L’augmentation des attaques sans fichier a créé de nouveaux défis pour les solutions traditionnelles de sécurité des terminaux. Beaucoup de celles qui se disent next-gen sont dépassées, car ont été conçues principalement pour détecter les menaces basées sur les fichiers. Si les attaques sans fichier ne sont pas nouvelles, elles deviennent plus fréquentes. Dans leurs enquêtes de 2016, les équipes de réponse aux incidents des CrowdStrike Services ont découvert que huit vecteurs d’attaque sur dix ayant abouti à une brèche réussie utilisaient des techniques d’attaque sans fichier.

Une attaque réussie sur un serveur web via un script Shell

Dans un livre blanc intitulé Who Needs Malware ? How Adversaries Use Fileless Attacks To Evade Your Security, CrowdStrike, le fournisseur de services de protection des points terminaux, dissèque le fonctionnement de ces attaques sans fichier, en suivant une attaque, qui a bien eu lieu, étape par étape. Dans ce cas, la première cible était un serveur web utilisant Microsoft ISS et exécutant une Base de données SQL Server. Pour la compromission initiale, l’attaquant a utilisé un Shell web, un court script qui peut être téléchargé et exécuté sur un serveur web. Le script peut être écrit dans n’importe quel format des langages supportés par le serveur web, tels que Perl, Python, ASP ou PHP.
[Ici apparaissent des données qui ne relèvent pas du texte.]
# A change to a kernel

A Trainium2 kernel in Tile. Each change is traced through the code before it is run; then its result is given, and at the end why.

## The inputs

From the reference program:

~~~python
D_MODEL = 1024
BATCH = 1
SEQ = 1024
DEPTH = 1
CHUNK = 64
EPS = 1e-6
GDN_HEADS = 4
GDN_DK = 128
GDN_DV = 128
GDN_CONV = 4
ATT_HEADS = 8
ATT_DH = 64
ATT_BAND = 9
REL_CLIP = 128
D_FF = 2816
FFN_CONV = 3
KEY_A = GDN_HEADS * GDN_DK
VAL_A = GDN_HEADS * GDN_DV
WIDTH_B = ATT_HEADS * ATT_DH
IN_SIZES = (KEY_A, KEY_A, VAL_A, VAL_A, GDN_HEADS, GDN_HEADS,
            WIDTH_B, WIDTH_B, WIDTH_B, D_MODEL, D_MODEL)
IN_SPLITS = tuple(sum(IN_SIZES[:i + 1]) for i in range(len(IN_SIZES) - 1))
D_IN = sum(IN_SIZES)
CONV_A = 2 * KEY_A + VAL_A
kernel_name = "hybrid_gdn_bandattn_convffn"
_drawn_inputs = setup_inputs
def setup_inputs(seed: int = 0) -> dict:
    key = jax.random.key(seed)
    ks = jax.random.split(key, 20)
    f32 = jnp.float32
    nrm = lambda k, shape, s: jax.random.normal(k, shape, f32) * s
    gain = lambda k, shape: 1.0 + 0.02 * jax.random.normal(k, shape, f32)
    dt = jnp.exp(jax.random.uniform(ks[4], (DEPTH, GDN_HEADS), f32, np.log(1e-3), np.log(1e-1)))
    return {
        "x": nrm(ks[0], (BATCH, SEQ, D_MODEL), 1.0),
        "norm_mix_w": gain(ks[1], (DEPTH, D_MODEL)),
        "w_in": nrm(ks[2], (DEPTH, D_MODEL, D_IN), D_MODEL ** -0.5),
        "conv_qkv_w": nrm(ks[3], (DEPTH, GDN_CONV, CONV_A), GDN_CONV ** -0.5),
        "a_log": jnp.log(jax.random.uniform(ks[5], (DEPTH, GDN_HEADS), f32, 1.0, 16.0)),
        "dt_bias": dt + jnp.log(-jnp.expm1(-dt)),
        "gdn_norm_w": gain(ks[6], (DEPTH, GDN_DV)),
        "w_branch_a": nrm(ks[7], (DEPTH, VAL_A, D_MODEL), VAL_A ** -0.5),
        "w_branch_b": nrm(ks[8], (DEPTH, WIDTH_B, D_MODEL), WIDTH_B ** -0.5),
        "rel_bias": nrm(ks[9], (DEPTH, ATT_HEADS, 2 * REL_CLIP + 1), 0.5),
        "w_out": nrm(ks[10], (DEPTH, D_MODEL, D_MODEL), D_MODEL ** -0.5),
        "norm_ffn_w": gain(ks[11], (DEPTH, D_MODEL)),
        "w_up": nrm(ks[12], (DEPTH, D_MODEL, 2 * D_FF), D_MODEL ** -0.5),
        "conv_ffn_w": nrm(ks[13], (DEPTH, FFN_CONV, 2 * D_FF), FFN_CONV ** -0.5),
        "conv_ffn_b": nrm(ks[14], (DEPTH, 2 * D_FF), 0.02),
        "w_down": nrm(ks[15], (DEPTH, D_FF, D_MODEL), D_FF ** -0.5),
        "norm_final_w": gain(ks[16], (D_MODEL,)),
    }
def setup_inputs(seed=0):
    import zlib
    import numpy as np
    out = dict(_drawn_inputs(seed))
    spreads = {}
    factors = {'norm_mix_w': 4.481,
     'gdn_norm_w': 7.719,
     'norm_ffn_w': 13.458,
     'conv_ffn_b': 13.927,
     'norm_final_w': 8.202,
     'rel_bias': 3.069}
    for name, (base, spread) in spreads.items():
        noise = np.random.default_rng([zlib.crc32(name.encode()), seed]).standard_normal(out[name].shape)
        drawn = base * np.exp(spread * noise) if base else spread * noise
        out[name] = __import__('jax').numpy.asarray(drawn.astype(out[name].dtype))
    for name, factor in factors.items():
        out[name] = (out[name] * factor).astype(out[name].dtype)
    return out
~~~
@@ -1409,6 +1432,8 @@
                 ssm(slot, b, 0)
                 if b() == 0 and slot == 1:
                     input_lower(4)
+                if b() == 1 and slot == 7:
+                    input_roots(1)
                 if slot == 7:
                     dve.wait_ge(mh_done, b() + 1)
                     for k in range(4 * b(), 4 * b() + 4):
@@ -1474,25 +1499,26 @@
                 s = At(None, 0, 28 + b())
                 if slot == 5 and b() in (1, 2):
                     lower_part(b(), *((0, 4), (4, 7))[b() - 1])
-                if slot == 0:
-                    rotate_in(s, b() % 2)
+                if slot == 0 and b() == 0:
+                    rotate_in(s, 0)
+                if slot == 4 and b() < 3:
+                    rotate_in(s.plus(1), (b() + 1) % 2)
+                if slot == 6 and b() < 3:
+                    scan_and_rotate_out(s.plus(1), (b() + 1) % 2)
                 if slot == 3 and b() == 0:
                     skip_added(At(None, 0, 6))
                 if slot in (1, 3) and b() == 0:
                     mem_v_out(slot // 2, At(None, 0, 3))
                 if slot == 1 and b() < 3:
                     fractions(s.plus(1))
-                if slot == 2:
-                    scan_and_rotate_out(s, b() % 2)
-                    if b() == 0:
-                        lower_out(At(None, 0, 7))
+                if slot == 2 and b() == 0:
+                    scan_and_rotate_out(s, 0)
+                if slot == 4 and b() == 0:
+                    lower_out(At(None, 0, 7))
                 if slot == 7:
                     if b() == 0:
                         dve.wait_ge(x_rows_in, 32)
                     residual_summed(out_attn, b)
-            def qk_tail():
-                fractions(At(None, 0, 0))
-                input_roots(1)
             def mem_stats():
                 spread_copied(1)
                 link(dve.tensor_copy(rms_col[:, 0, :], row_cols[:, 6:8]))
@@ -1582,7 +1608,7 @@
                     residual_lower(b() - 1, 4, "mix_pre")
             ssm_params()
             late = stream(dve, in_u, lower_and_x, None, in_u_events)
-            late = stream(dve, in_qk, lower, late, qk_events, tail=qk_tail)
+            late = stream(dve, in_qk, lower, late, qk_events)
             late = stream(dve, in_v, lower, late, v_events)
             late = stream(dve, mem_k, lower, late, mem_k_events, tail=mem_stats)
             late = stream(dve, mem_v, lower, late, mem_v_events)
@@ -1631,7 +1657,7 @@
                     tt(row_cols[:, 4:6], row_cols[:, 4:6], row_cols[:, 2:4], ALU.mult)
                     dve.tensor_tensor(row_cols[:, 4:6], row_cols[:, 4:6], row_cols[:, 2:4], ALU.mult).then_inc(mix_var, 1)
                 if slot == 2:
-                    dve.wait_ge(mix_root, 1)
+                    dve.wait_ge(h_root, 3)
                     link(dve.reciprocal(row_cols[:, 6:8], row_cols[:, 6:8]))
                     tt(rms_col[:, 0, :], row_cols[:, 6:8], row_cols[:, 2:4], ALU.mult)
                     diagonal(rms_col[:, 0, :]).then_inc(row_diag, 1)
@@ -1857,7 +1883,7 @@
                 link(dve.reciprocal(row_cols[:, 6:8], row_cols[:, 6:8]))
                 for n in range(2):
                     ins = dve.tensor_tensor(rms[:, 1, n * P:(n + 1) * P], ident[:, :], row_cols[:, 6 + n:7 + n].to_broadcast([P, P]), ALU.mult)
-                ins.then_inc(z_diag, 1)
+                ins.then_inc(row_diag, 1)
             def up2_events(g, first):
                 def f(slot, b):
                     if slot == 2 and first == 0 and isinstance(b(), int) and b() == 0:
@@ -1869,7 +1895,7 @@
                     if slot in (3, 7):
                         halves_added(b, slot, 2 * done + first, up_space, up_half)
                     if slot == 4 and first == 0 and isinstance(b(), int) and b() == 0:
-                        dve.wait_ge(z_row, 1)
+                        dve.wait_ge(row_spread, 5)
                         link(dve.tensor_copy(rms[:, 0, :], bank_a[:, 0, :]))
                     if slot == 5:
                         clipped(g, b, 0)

Les shell web sont populaires dans ce type d’attaques, car ils peuvent être chargés directement en mémoire en exploitant une vulnérabilité qui existe sur le système, sans que rien ne soit écrit sur le disque. Dans cette attaque spécifique, l’attaquant a utilisé une injection SQL pour insérer son Shell web sur le serveur. Du fait que le serveur web n’a pas correctement vérifié les caractères d’échappement, l’attaquant a pu simplement renvoyer le Shell web sur le serveur. Le Shell web utilisé, appelé China Chopper, contenait des commandes JavaScript. Un Shell remarquablement concis, car il n’utilisait que 72 caractères. L’exécution du Shell web en mémoire a permis à l’attaquant d’utiliser l’interface utilisateur du Chopper pour exécuter des commandes arbitraires sur le serveur web. Avec un accès à distance complet au serveur web, l’attaquant a procédé au vol d’identifiants en exécutant une commande PowerShell encodée (EncodedCommand de PowerShell.exe).

Comment obtenir la persistance via une clé de registre

La première étape consistait à télécharger un script à partir d’un serveur distant, à le charger directement en mémoire et à l’exécuter. Ce script, à son tour, volait tous les mots de passe en texte clair qui étaient mis en cache dans la mémoire du serveur web. En quelques secondes, l’attaquant avait obtenu plusieurs noms d’utilisateur et mots de passe pour tous les comptes du système. L’étape suivante consistait pour l’attaquant à obtenir la persistance sur le serveur. Pour ce faire, il a utilisé une technique appelée Sticky Keys, qui ne nécessite aucun logiciel malveillant. En modifiant une seule ligne du registre Windows, ce qui peut être fait facilement à l’aide d’une commande PowerShell ou WMI, l’attaquant a utilisé la clé du registre pour afficher le processus du clavier de Windows à l’écran en mode de débogage.

En mode de débogage, le clavier à l’écran permet à toute personne ayant un accès à distance d’ouvrir une ligne de commande avec des privilèges système, sans avoir à se connecter, donc sans générer un événement de connexion. Une fois cette clé de registre définie, l’attaquant peut revenir à tout moment en ouvrant simplement une connexion Remote Desktop au serveur web. De plus, l’accès au système sans générer d’événement de connexion dans l’historique, rend les actions de l’attaquant presque indétectables.

« La combinaison d’une grande efficacité et de la facilité de création, rendue possible par l’existence de kits d’exploitation, est susceptible d’accroître la prévalence des techniques de piratage sans fichier à l’avenir, conclut CrowdStrike. Malheureusement, étant donné l’incapacité des antivirus traditionnels à prévenir les attaques sans fichier, les pirates criminels sont de plus en plus susceptibles de se concentrer sur ces techniques furtives. C’est pourquoi les professionnels de la sécurité doivent tenir compte de l’existence de logiciels malveillants et d’attaques sans fichiers dans leurs stratégies de sécurité ».